Text guidance is currently limited to scene-level attributes; object-level precision requires reference-image guidance.
The schema quality is capped by the "teacher" model (Gemini 2.5 Pro) used for annotation.
Future work includes modeling absolute radiance and exploring finer object-level text control.

vs.
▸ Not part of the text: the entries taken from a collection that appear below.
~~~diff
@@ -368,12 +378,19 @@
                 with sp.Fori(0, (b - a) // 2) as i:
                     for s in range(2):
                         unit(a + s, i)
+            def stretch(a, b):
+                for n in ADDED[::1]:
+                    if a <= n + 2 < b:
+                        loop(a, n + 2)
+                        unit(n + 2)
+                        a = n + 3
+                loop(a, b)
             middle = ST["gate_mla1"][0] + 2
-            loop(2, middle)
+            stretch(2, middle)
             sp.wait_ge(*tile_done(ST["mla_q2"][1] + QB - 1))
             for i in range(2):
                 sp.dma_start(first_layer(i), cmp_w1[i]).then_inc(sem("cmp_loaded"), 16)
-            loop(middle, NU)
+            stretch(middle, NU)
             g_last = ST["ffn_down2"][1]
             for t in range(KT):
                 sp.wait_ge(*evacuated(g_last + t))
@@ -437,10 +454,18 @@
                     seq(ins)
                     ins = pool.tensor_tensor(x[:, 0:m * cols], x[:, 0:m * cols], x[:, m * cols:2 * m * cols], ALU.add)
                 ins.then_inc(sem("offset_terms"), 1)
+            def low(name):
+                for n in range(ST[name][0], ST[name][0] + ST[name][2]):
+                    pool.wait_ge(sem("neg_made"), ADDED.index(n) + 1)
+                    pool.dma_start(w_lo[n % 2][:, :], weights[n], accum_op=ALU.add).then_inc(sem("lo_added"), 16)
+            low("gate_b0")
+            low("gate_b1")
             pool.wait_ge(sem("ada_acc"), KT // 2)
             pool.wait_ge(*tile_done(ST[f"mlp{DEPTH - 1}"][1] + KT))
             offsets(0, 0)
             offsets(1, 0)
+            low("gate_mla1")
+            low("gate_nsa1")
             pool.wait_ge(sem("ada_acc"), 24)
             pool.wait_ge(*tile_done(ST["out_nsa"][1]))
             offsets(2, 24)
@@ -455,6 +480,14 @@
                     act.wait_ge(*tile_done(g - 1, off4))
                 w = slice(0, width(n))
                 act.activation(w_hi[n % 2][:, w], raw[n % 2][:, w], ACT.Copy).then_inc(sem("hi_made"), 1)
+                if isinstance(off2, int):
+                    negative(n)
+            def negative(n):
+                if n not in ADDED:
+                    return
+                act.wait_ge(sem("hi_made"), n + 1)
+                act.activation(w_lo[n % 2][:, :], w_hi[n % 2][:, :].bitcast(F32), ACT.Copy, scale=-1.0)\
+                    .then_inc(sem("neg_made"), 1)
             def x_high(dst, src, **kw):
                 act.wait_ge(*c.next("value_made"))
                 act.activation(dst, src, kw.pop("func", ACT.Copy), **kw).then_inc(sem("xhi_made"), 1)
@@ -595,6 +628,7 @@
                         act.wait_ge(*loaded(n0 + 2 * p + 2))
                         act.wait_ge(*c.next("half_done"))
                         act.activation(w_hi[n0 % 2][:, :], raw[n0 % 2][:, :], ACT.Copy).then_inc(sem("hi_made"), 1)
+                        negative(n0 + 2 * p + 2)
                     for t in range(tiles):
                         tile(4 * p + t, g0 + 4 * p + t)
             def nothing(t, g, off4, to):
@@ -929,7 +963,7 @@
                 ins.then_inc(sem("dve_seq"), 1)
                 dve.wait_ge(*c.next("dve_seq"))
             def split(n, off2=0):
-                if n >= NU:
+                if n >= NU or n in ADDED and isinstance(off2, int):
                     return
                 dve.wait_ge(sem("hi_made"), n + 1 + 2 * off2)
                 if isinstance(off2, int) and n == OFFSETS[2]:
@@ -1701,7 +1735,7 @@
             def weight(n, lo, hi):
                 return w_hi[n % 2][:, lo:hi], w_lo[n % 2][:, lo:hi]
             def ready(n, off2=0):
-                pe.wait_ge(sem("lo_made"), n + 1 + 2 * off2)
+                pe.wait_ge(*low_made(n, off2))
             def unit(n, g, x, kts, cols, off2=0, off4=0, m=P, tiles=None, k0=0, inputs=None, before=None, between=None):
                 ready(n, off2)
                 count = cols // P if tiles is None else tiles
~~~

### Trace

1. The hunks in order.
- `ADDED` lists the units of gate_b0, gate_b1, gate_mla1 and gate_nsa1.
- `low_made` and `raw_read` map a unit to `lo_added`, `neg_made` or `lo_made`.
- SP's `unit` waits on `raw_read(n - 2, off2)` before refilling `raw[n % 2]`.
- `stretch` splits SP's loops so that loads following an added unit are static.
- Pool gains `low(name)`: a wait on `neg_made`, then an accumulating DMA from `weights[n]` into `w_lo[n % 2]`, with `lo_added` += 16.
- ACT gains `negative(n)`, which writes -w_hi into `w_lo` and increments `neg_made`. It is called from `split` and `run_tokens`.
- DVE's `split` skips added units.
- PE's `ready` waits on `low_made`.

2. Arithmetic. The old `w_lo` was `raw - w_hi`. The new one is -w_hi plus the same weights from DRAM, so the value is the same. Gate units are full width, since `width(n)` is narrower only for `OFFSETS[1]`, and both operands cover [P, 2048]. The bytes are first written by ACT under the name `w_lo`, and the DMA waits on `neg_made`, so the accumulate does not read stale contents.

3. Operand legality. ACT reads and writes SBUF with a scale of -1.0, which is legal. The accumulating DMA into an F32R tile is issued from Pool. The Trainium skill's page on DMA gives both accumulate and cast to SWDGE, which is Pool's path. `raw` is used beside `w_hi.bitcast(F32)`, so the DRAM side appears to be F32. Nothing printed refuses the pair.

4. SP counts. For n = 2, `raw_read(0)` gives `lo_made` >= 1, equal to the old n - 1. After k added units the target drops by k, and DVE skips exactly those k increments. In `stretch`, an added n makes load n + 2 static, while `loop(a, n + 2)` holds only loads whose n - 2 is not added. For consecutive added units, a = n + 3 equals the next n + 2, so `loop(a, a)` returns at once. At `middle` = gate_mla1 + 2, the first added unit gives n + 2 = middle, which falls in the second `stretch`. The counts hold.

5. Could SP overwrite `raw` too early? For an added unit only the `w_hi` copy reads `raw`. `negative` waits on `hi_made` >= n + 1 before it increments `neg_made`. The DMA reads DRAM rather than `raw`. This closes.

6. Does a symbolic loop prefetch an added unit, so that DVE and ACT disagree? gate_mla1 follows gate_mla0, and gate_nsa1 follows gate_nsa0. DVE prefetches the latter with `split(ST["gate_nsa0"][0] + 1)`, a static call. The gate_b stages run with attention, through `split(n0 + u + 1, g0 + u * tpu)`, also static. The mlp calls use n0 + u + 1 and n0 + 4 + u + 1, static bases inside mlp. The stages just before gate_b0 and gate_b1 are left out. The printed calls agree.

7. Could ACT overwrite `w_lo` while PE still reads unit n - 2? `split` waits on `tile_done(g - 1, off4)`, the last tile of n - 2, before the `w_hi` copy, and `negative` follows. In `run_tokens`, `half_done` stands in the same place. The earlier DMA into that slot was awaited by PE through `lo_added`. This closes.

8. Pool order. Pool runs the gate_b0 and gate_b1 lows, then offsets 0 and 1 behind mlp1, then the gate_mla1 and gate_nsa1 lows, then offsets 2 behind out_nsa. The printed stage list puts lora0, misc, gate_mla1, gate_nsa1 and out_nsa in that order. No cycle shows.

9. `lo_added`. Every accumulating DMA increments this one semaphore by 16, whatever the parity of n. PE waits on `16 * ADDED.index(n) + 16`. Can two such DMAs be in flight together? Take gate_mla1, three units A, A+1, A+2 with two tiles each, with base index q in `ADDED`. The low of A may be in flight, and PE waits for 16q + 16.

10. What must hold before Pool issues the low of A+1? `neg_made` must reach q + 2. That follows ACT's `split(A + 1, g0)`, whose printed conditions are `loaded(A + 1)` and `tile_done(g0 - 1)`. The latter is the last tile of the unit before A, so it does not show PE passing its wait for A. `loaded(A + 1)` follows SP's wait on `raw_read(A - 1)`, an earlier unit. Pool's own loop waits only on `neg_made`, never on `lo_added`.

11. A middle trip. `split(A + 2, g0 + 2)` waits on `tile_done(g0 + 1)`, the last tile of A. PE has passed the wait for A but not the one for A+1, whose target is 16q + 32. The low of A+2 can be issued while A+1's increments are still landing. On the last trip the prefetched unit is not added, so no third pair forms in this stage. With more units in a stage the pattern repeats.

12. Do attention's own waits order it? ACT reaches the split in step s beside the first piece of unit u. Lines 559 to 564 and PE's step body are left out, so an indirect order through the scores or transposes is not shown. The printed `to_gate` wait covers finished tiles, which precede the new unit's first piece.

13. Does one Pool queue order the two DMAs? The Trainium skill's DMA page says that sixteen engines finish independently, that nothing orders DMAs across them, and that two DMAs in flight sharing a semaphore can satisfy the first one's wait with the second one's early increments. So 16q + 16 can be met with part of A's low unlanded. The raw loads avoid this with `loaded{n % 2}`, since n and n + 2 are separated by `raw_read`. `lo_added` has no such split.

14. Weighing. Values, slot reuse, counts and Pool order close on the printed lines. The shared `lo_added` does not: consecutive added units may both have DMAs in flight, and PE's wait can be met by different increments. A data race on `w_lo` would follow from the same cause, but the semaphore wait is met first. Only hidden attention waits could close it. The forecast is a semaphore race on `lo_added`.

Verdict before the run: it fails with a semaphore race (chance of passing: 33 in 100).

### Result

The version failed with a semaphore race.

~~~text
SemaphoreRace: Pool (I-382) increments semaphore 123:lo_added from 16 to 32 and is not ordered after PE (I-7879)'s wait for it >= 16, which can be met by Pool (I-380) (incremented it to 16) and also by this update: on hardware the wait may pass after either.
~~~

InstructPix2Pix: While IPix2Pix is an instruction-based paradigm, it remains RGB-centric and often violates thermal physics. TherA ensures physically consistent heat distribution.
vs. DiffV2IR / F-ViTA: These use segmentation or scene descriptions but lack understanding of heat generation. TherA outperforms them without explicit geometric priors.
vs. PID: PID uses physics-based losses but has poor generalization. TherA's VLM reasoning generalizes better to zero-shot tasks.
vs. ThermalGen: ThermalGen often loses fine-grained structure or creates artifacts; TherA maintains both structure and thermal appearance more reliably.

Rating¶

Novelty: ⭐⭐⭐⭐⭐ Replaces CLIP with structured VLM hidden states for physically-grounded synthesis.
Experimental Thoroughness: ⭐⭐⭐⭐⭐ Comprehensive standard and zero-shot evaluations, plus downstream task validation.
Writing Quality: ⭐⭐⭐⭐ Clear motivation and two-stage logic.
Value: ⭐⭐⭐⭐⭐ Effectively addresses TIR data scarcity with an open-source dataset and weights.